Rick Archer: Yeah. And that can seem rather glib. You know, if you’re talking to a Holocaust survivor, or Sandy Hook parent, or something like that, you know, but it does seem that the universe is a it’s a school of hard knocks. I mean, you know, it’s not always going to be pretty asteroids crash into inhabited planets every day in this universe, probably and everybody gets incinerated. But somehow in the big, big, big picture of things. It’s all good. Oh, yeah. Everything God does is for the best,

James Waite: it is all good. It is all good. And, and you can see that in a moment to moment wave just just by tuning in, say to nature, nature is immediately accessible because it is our nature. It’s not that nature outside. Its nature, nature, nature. You know, we’re again, everything is one and everything is intertwined. Nature is a wonderful teacher and the illustrator of harmony have a kind of innate peacefulness me now in them herself, you know, a little catfight, so to speak, in nature, and their suffering comes from it. But it spikes and then it goes back to a lovely kind of thing. And then it spikes. But that seems to be the nature of things to have some disharmony, or imperfection, amid greater perfection.

Rick Archer: I’ll tell you a little story that’ll be kind of entertaining here. There was a king and he had a chief minister who was his trusted advisor. And the minister was very wise and philosophical man and, and just about anything that anybody brought to his attention. The minister would say, everything that God does is for the best. And this really annoyed some people. And there was one woman whose child died and the minister said, everyone, everything that God does this for the best. So some kind of tricky, people decided to trap the minister in this game. And so the king when they waited for their opportunity, and one day, the king was having his manicure and the barber cut his finger cut the Kings finger. And so you know, it was bandaged and so that they they went and ran off to the minister and said, Hey, what do you think about this, the Kings finger got cut. And the minister said everything, God does this for the best. So they ran back to the king, and they said, hey, you know, your minister said that this was the best that you cut your finger and the King got really mad, and he said, throw the rascals in jail. So they did, they threw the minister in jail. Then the king went off on a hunting party. And while he was off on this hunting party, in the jungle, he got caught. He and his hunting, his companions got captured by some Aboriginals, and they decided they were going to sacrifice this king they needed. They wanted to do a human sacrifice. And so they’re preparing him for the sacrifice and everything. And they discovered, oh, he has this cut on his finger. We can’t sacrifice and he’s not perfect, you know, he’s not the right specimen. So they let him go and King was greatly relieved. And, you know, he went, he immediately thought of his minister and he went rushing back and went to the jail and apologized profusely to the Minister for having jailed him and the minister said, no, no, he said everything God does it for the best if, if I hadn’t been in jail, you would have I would have gone with you on this party and they will sacrifice me. Yes, yes. Yes, yes. It’s

James Waite: a lovely story and the illustrates something very, very true to our experience, you know, and we can we can actually see all of this. There’s a similar kind of story about a man who has a horse and a son. Well,

Rick Archer: actually, oh, yeah, that’s a good was laid.

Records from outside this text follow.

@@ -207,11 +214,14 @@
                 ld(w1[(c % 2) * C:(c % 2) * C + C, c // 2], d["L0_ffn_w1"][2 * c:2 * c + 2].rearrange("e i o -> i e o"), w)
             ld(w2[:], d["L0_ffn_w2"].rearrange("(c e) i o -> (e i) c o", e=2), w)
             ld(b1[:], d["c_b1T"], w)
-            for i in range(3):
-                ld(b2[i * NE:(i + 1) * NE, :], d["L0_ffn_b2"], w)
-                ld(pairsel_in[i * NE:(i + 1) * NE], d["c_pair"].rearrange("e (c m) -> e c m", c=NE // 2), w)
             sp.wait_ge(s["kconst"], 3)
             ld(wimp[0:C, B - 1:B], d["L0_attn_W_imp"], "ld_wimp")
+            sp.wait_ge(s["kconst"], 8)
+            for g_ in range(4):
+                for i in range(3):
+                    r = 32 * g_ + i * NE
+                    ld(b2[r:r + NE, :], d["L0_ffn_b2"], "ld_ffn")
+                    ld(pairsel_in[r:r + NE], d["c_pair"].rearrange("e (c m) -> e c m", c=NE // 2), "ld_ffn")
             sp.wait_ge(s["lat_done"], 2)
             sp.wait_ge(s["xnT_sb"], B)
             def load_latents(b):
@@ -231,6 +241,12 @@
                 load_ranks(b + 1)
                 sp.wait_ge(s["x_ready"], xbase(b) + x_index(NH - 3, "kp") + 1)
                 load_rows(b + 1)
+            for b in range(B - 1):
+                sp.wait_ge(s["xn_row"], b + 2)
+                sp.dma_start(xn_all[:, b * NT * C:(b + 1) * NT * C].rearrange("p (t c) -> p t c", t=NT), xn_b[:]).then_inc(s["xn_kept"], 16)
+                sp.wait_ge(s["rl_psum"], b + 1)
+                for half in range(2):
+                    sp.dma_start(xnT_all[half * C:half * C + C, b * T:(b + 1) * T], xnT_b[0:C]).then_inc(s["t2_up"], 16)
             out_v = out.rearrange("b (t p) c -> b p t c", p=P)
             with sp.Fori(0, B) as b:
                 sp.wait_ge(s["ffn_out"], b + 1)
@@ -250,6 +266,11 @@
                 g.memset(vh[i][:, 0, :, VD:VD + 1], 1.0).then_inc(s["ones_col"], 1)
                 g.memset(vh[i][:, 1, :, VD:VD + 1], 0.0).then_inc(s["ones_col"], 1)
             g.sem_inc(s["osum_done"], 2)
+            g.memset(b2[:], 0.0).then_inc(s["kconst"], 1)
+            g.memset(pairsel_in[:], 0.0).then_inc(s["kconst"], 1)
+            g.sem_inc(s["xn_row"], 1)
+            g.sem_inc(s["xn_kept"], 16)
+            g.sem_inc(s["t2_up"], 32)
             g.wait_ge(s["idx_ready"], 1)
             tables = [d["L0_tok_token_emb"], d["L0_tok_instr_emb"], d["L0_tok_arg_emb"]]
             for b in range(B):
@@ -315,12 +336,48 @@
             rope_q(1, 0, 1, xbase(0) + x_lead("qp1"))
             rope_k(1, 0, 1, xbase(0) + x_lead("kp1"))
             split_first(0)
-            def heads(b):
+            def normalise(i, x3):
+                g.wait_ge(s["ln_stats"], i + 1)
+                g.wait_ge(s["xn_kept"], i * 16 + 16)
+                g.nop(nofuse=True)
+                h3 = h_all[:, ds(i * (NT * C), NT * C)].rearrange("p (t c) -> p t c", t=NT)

James Waite: Yeah, you know, and and, and they say, oh, woe is the poor guy. He’s broken his leg. But then along comes the army and they’re recruiting. And the guy’s got a broken leg, so he can’t ride. And so he gets passed over. It’s a longer story.

Rick Archer: Yeah, it’s like four or five different segments. They’re all it’s always the same. The old man keeps saying we’ll see. Yeah, right.

James Waite: What do you keep saying to is, you never know what’s good or bad. Right? As I recall, it might have but that’s so true, isn’t it? Yeah.

Rick Archer: Yeah. And so I mean, if we take that phrase, everything God does is for the best, free. And if we understand that to mean that, you know, the universe, again, is one big evolution machine, then all these dramas, all this stuff that keeps unfolding, you know, that sometimes seems tragic, and sometimes seems wonderful, and so on and so forth. It’s all part of this vast sort of cosmic unfolding. And, you know, so it’s just marvelous to contemplate, in my opinion.

James Waite: Yes, yes. And if we can, if we can, I’ll say, contemplated from from an absolute place. And we can, and we do have we are. It’s, it’s given context, and meaning within the relative, there’s, there’s, there’s things that are that we’re here to enjoy, or to endure, or to experience in whatever way that that happens. And, you know, where would we be without our suffering? We wouldn’t be alive. Frankly, we couldn’t have any experience in the body mind without being born under gravity. And, you know, just breathing can be hard. Do you ever get sick with pneumonia? And you realize just just the effort to breathe? can be hard. And in fact, ultimately, gravity wins.

Rick Archer: Well, you know, Shakespeare said, All the world’s a stage and all the men and women merely players, and you know, and if we are in let’s say, we’re in the play Julius Caesar, and if we if we forgot that it was a play, and we thought that we were really Julius Caesar, and then it’s like, oh, God, all these people are coming to stab me. And if you were Brutus, you think, Oh, I’m going to stab my, my best friend here. And, you know, the whole thing becomes very serious. But you know, but if you kind of can regain your memory that Oh, it’s just the play, then the whole thing actually becomes a lot lighter, more enjoyable.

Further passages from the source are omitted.